Machine Learning for Alzheimer's Disease
Room: 4110 (or Zoom)
"Machine Learning for Alzheimer's Disease: A Systematic Review of Diagnostic Performance and Ethical Challenges Using the ADNI Dataset"
Presented by Earlel Thiyagaratnam, PhD candidate in Health Information Science, as part of the 2024/25 Mediations Lecture Series.
All are welcome.
Attend in-person: FNB 4110
Attend online: Zoom link
Abstract: This study explores the use of machine learning (ML) for diagnosing Alzheimer’s Disease (AD), focusing on its accuracy and the challenges to its adoption. AD, the leading cause of dementia, lacks reliable early diagnostic tools, which delays timely intervention. ML offers potential by analyzing biomarkers from the Alzheimer’s Disease Neuroimaging Initiative (ADNI) dataset, which includes neuroimaging, genetic, and cognitive data. A review of 10 peer-reviewed studies (2020–2023) finds that ML models, particularly convolutional neural networks (CNNs), achieve diagnostic accuracy between 70% and 99% when using ADNI data. However, several concerns about data validity arise.

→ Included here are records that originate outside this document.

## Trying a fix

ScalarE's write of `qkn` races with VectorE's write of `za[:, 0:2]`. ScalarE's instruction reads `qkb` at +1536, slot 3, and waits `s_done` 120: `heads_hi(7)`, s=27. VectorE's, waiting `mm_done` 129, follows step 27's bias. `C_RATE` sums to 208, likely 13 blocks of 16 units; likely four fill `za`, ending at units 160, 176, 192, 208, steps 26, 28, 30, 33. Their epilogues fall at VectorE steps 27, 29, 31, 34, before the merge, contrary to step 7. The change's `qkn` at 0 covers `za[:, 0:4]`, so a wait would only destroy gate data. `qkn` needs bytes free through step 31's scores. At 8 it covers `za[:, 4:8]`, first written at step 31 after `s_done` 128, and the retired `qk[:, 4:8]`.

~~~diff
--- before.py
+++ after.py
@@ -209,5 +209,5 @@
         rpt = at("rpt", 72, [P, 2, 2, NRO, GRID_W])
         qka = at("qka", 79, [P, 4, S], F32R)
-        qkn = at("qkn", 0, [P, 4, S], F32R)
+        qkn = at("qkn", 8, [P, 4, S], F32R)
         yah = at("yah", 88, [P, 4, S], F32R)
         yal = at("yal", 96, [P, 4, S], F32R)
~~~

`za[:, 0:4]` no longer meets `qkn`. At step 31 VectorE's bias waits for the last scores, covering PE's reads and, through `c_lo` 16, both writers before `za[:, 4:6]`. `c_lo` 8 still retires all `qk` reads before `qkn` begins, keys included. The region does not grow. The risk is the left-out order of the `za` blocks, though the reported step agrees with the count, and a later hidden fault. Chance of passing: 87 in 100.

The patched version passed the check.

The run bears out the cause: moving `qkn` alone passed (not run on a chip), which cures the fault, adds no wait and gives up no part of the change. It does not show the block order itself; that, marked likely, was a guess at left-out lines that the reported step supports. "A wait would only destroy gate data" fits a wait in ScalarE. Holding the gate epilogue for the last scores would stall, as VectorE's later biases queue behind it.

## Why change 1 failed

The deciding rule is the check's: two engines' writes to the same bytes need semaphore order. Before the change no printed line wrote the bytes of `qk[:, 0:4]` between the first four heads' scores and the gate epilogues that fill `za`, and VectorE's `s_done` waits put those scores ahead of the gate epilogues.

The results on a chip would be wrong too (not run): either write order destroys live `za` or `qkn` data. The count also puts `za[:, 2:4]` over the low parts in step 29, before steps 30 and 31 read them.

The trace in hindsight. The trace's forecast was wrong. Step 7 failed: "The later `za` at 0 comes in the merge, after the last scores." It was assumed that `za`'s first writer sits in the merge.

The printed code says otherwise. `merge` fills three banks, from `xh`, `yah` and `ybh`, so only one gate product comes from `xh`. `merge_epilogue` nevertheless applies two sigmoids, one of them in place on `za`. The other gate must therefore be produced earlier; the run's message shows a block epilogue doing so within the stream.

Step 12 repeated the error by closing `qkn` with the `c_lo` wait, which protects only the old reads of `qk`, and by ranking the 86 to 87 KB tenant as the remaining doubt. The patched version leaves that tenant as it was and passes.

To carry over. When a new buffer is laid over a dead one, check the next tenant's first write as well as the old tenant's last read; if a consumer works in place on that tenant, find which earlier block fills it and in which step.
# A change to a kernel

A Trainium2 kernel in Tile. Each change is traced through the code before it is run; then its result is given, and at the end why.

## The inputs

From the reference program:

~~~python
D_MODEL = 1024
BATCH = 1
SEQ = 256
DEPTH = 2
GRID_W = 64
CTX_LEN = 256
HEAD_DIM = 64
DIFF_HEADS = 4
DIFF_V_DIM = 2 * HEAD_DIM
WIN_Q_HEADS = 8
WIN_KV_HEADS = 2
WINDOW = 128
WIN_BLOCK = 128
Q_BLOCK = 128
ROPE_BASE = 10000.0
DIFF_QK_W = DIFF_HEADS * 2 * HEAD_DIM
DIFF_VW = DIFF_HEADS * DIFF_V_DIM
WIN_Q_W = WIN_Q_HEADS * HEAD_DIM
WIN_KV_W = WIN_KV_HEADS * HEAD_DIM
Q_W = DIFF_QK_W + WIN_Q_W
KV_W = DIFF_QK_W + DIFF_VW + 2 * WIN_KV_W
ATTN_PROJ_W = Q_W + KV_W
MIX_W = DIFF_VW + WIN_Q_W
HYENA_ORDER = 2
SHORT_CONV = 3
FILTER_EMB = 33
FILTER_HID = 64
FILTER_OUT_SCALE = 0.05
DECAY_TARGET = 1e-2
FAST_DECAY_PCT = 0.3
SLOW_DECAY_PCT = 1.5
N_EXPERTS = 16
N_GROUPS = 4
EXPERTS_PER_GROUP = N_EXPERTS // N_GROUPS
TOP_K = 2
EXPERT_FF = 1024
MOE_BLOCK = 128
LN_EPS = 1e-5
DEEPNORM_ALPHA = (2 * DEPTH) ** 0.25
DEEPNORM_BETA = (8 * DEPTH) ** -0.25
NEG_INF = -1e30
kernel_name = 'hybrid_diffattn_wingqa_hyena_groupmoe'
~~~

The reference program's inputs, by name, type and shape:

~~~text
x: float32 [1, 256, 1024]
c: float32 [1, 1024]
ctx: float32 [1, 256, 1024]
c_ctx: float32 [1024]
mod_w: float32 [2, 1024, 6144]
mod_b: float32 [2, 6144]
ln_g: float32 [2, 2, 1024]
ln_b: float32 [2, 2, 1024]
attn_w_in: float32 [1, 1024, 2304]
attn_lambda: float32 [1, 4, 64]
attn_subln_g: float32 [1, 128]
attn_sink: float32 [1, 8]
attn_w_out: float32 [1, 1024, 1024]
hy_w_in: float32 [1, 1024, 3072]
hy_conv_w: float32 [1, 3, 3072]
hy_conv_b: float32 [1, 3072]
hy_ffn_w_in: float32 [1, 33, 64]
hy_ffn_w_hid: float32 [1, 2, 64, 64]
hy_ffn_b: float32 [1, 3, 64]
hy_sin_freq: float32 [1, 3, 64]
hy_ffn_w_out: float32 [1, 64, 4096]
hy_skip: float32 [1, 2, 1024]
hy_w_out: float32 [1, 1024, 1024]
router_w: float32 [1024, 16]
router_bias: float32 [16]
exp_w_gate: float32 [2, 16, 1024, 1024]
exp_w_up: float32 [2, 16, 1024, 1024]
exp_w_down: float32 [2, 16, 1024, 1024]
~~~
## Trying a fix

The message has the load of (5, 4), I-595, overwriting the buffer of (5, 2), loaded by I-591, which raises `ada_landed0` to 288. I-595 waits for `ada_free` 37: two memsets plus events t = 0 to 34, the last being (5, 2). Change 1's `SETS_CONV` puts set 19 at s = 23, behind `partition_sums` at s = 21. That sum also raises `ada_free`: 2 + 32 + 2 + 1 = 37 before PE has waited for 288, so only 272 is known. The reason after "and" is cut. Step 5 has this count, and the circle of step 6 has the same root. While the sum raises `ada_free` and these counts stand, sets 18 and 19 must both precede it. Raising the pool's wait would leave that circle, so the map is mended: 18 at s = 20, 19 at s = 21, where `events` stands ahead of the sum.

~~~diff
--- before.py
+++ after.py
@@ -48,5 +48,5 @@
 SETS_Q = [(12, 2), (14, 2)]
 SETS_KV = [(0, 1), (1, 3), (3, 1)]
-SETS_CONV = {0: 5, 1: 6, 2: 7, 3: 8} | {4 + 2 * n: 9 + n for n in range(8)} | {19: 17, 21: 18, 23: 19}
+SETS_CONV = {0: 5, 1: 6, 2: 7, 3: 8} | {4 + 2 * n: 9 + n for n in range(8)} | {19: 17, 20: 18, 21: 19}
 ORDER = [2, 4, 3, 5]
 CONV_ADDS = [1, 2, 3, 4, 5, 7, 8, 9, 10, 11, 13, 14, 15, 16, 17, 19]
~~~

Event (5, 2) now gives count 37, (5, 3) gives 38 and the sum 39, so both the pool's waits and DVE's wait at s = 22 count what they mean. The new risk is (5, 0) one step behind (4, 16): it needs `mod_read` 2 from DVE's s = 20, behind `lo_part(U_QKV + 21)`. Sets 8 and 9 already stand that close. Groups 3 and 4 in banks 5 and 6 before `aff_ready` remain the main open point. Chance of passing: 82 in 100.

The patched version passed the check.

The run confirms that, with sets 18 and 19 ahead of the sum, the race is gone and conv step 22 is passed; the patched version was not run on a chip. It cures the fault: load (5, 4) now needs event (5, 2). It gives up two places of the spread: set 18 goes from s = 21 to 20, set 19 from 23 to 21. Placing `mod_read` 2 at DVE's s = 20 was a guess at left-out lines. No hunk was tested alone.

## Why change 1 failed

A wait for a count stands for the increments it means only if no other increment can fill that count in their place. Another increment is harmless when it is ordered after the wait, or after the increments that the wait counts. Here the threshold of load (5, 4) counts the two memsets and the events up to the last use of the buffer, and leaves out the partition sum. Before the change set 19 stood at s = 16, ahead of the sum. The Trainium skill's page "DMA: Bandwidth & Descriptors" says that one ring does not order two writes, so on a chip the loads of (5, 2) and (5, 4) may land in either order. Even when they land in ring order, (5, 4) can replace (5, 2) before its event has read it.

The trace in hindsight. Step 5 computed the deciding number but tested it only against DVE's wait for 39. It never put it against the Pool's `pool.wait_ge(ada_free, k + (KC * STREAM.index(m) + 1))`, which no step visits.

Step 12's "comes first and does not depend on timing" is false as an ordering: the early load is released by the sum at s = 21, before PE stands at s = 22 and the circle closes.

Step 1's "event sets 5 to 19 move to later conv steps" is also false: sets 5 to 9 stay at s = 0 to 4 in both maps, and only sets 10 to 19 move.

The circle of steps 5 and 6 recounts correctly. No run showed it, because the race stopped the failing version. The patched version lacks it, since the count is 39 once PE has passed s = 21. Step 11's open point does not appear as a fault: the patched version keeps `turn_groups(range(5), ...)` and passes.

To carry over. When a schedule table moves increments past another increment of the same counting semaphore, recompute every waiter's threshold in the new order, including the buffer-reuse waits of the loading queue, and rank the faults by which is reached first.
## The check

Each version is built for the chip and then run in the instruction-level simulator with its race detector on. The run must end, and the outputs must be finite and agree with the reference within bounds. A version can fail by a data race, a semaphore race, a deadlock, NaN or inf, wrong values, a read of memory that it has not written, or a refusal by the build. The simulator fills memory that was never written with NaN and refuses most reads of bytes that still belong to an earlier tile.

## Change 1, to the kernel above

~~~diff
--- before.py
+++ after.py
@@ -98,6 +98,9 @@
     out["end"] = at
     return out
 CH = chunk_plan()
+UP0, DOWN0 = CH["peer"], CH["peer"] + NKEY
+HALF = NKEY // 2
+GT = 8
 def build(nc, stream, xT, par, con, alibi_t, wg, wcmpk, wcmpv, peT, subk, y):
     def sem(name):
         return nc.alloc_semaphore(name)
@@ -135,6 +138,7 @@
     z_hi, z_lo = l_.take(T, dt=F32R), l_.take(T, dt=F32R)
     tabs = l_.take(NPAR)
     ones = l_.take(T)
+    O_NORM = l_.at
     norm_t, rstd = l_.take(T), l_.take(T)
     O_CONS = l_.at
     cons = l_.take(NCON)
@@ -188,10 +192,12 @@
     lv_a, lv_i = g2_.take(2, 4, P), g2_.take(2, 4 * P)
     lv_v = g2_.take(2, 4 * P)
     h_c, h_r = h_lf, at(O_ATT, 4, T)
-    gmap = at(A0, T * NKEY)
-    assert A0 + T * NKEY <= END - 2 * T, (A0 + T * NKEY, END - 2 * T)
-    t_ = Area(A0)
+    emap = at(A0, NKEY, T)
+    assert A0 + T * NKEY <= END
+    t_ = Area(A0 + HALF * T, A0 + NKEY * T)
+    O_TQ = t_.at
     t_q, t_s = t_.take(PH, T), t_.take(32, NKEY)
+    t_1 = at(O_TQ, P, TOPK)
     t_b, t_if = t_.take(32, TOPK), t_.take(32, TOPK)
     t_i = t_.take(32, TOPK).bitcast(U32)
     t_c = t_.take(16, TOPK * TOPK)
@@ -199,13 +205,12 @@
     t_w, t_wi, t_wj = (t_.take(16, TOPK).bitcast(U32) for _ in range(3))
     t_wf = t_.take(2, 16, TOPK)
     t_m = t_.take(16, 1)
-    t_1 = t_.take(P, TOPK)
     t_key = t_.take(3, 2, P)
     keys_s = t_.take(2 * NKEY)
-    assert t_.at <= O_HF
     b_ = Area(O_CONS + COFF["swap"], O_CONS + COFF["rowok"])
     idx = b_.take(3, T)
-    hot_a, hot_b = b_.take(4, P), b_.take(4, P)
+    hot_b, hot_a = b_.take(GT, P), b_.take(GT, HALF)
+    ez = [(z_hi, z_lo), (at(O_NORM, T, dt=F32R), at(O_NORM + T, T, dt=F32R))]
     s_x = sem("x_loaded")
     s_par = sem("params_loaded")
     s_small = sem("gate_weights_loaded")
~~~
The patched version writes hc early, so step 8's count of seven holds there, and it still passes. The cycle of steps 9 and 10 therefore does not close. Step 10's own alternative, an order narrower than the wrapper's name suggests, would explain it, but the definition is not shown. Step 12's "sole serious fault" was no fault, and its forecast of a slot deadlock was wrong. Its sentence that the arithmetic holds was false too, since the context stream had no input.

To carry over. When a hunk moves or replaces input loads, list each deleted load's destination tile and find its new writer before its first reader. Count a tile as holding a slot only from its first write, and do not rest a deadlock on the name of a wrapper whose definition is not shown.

The ADNI dataset’s internal validity is affected by biases in its longitudinal design and participant selection. Its external validity is limited by the underrepresentation of ethnic minorities and non-generalizable clinical protocols. Ethical issues, such as biases in data interpretation, lack of transparency in algorithms, and gaps in understanding patient experiences, further hinder clinical implementation. Regulatory frameworks like Canada’s Bill C-27 promote transparency and equity but lack mechanisms to enforce bias reduction in AI systems. Ultimately, while ML shows promise for diagnosing AD, its widespread adoption requires addressing these data biases, integrating diverse biomarkers, and ensuring policies that promote fair and transparent AI use in healthcare.